[Required work]: A complete and exact copy of the entries below is the expected result.
Data shown START
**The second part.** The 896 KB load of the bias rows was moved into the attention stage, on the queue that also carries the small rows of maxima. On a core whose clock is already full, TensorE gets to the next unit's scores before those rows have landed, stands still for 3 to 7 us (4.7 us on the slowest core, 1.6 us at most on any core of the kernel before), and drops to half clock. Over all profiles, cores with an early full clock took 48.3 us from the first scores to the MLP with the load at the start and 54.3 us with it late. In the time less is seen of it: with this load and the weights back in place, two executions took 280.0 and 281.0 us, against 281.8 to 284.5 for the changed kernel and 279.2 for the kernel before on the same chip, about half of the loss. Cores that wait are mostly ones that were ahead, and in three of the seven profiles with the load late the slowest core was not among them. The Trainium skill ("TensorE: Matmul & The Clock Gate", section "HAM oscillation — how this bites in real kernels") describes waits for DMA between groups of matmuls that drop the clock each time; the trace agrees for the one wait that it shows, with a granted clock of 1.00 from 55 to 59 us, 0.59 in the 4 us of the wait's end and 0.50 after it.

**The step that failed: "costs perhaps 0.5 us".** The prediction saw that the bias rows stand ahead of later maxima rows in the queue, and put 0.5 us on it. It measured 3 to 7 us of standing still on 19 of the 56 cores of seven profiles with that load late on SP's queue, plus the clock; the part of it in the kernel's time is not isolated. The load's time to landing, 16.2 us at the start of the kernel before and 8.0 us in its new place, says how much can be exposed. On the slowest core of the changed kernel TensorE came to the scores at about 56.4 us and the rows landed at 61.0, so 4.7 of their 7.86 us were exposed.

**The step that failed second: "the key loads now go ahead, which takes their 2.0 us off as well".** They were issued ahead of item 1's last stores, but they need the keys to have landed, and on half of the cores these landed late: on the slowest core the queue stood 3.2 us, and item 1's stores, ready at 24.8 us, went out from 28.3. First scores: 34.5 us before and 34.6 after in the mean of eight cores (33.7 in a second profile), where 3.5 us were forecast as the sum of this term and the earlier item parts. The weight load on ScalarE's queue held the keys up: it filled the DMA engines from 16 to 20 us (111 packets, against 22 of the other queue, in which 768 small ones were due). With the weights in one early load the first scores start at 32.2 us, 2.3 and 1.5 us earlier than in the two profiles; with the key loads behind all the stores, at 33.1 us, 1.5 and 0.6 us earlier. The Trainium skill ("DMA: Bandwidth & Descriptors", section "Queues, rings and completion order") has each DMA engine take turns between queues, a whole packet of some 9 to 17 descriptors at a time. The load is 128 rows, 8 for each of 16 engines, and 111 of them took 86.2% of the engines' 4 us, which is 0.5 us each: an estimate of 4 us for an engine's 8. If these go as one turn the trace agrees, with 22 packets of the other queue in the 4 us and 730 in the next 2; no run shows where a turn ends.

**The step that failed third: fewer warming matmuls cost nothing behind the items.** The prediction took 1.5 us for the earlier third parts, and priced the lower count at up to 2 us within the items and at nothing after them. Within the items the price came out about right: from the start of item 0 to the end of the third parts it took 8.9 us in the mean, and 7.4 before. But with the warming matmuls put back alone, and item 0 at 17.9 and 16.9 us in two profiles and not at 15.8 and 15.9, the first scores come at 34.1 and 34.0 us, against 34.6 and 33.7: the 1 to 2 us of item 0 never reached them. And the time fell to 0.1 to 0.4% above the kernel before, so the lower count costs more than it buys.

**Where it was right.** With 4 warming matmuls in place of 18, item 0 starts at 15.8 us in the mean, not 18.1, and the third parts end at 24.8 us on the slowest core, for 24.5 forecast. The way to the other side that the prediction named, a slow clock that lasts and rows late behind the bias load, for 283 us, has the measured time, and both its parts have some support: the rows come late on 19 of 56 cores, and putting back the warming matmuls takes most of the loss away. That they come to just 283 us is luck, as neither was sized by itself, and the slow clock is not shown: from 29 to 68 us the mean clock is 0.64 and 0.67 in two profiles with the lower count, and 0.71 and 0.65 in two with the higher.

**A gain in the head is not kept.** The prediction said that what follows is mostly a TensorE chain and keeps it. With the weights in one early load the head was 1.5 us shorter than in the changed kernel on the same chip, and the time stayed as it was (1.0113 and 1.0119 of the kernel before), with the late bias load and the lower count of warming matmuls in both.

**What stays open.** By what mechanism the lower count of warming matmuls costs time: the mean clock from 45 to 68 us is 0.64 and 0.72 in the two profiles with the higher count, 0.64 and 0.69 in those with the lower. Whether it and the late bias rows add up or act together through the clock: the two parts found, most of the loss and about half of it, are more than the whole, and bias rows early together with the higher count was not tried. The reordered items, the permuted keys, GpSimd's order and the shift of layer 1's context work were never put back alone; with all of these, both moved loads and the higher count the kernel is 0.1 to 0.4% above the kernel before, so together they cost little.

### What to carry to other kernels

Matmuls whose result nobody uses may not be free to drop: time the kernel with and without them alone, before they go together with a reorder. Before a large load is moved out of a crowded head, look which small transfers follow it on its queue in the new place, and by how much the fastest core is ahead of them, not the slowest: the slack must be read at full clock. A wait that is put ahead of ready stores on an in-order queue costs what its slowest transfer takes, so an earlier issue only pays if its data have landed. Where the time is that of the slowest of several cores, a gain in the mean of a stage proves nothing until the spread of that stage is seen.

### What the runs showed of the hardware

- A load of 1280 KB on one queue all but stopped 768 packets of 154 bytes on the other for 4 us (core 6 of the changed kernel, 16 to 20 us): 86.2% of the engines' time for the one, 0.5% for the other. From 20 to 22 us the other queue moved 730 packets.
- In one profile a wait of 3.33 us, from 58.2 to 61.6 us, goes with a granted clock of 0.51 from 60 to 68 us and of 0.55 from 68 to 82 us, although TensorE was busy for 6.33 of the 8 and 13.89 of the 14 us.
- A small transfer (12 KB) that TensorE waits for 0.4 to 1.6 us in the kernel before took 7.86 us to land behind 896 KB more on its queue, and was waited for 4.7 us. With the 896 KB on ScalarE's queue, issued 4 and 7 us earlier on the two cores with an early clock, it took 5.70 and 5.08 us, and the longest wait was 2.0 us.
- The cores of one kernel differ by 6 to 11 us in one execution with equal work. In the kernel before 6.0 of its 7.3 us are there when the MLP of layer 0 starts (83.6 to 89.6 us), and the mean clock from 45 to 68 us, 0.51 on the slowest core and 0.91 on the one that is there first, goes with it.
Data shown END
[Result]:
**The second part.** The 896 KB load of the bias rows was moved into the attention stage, on the queue that also carries the small rows of maxima. On a core whose clock is already full, TensorE gets to the next unit's scores before those rows have landed, stands still for 3 to 7 us (4.7 us on the slowest core, 1.6 us at most on any core of the kernel before), and drops to half clock. Over all profiles, cores with an early full clock took 48.3 us from the first scores to the MLP with the load at the start and 54.3 us with it late. In the time less is seen of it: with this load and the weights back in place, two executions took 280.0 and 281.0 us, against 281.8 to 284.5 for the changed kernel and 279.2 for the kernel before on the same chip, about half of the loss. Cores that wait are mostly ones that were ahead, and in three of the seven profiles with the load late the slowest core was not among them. The Trainium skill ("TensorE: Matmul & The Clock Gate", section "HAM oscillation — how this bites in real kernels") describes waits for DMA between groups of matmuls that drop the clock each time; the trace agrees for the one wait that it shows, with a granted clock of 1.00 from 55 to 59 us, 0.59 in the 4 us of the wait's end and 0.50 after it.

**The step that failed: "costs perhaps 0.5 us".** The prediction saw that the bias rows stand ahead of later maxima rows in the queue, and put 0.5 us on it. It measured 3 to 7 us of standing still on 19 of the 56 cores of seven profiles with that load late on SP's queue, plus the clock; the part of it in the kernel's time is not isolated. The load's time to landing, 16.2 us at the start of the kernel before and 8.0 us in its new place, says how much can be exposed. On the slowest core of the changed kernel TensorE came to the scores at about 56.4 us and the rows landed at 61.0, so 4.7 of their 7.86 us were exposed.

**The step that failed second: "the key loads now go ahead, which takes their 2.0 us off as well".** They were issued ahead of item 1's last stores, but they need the keys to have landed, and on half of the cores these landed late: on the slowest core the queue stood 3.2 us, and item 1's stores, ready at 24.8 us, went out from 28.3. First scores: 34.5 us before and 34.6 after in the mean of eight cores (33.7 in a second profile), where 3.5 us were forecast as the sum of this term and the earlier item parts. The weight load on ScalarE's queue held the keys up: it filled the DMA engines from 16 to 20 us (111 packets, against 22 of the other queue, in which 768 small ones were due). With the weights in one early load the first scores start at 32.2 us, 2.3 and 1.5 us earlier than in the two profiles; with the key loads behind all the stores, at 33.1 us, 1.5 and 0.6 us earlier. The Trainium skill ("DMA: Bandwidth & Descriptors", section "Queues, rings and completion order") has each DMA engine take turns between queues, a whole packet of some 9 to 17 descriptors at a time. The load is 128 rows, 8 for each of 16 engines, and 111 of them took 86.2% of the engines' 4 us, which is 0.5 us each: an estimate of 4 us for an engine's 8. If these go as one turn the trace agrees, with 22 packets of the other queue in the 4 us and 730 in the next 2; no run shows where a turn ends.

**The step that failed third: fewer warming matmuls cost nothing behind the items.** The prediction took 1.5 us for the earlier third parts, and priced the lower count at up to 2 us within the items and at nothing after them. Within the items the price came out about right: from the start of item 0 to the end of the third parts it took 8.9 us in the mean, and 7.4 before. But with the warming matmuls put back alone, and item 0 at 17.9 and 16.9 us in two profiles and not at 15.8 and 15.9, the first scores come at 34.1 and 34.0 us, against 34.6 and 33.7: the 1 to 2 us of item 0 never reached them. And the time fell to 0.1 to 0.4% above the kernel before, so the lower count costs more than it buys.

**Where it was right.** With 4 warming matmuls in place of 18, item 0 starts at 15.8 us in the mean, not 18.1, and the third parts end at 24.8 us on the slowest core, for 24.5 forecast. The way to the other side that the prediction named, a slow clock that lasts and rows late behind the bias load, for 283 us, has the measured time, and both its parts have some support: the rows come late on 19 of 56 cores, and putting back the warming matmuls takes most of the loss away. That they come to just 283 us is luck, as neither was sized by itself, and the slow clock is not shown: from 29 to 68 us the mean clock is 0.64 and 0.67 in two profiles with the lower count, and 0.71 and 0.65 in two with the higher.

**A gain in the head is not kept.** The prediction said that what follows is mostly a TensorE chain and keeps it. With the weights in one early load the head was 1.5 us shorter than in the changed kernel on the same chip, and the time stayed as it was (1.0113 and 1.0119 of the kernel before), with the late bias load and the lower count of warming matmuls in both.

**What stays open.** By what mechanism the lower count of warming matmuls costs time: the mean clock from 45 to 68 us is 0.64 and 0.72 in the two profiles with the higher count, 0.64 and 0.69 in those with the lower. Whether it and the late bias rows add up or act together through the clock: the two parts found, most of the loss and about half of it, are more than the whole, and bias rows early together with the higher count was not tried. The reordered items, the permuted keys, GpSimd's order and the shift of layer 1's context work were never put back alone; with all of these, both moved loads and the higher count the kernel is 0.1 to 0.4% above the kernel before, so together they cost little.

### What to carry to other kernels

Matmuls whose result nobody uses may not be free to drop: time the kernel with and without them alone, before they go together with a reorder. Before a large load is moved out of a crowded head, look which small transfers follow it on its queue in the new place, and by how much the fastest core is ahead of them, not the slowest: the slack must be read at full clock. A wait that is put ahead of ready stores on an in-order queue costs what its slowest transfer takes, so an earlier issue only pays if its data have landed. Where the time is that of the slowest of several cores, a gain in the mean of a stage proves nothing until the spread of that stage is seen.

### What the runs showed of the hardware

- A load of 1280 KB on one queue all but stopped 768 packets of 154 bytes on the other for 4 us (core 6 of the changed kernel, 16 to 20 us): 86.2% of the engines' time for the one, 0.5% for the other. From 20 to 22 us the other queue moved 730 packets.
- In one profile a wait of 3.33 us, from 58.2 to 61.6 us, goes with a granted clock of 0.51 from 60 to 68 us and of 0.55 from 68 to 82 us, although TensorE was busy for 6.33 of the 8 and 13.89 of the 14 us.
- A small transfer (12 KB) that TensorE waits for 0.4 to 1.6 us in the kernel before took 7.86 us to land behind 896 KB more on its queue, and was waited for 4.7 us. With the 896 KB on ScalarE's queue, issued 4 and 7 us earlier on the two cores with an early clock, it took 5.70 and 5.08 us, and the longest wait was 2.0 us.
- The cores of one kernel differ by 6 to 11 us in one execution with equal work. In the kernel before 6.0 of its 7.3 us are there when the MLP of layer 0 starts (83.6 to 89.6 us), and the mean clock from 45 to 68 us, 0.51 on the slowest core and 0.91 on the one that is there first, goes with it.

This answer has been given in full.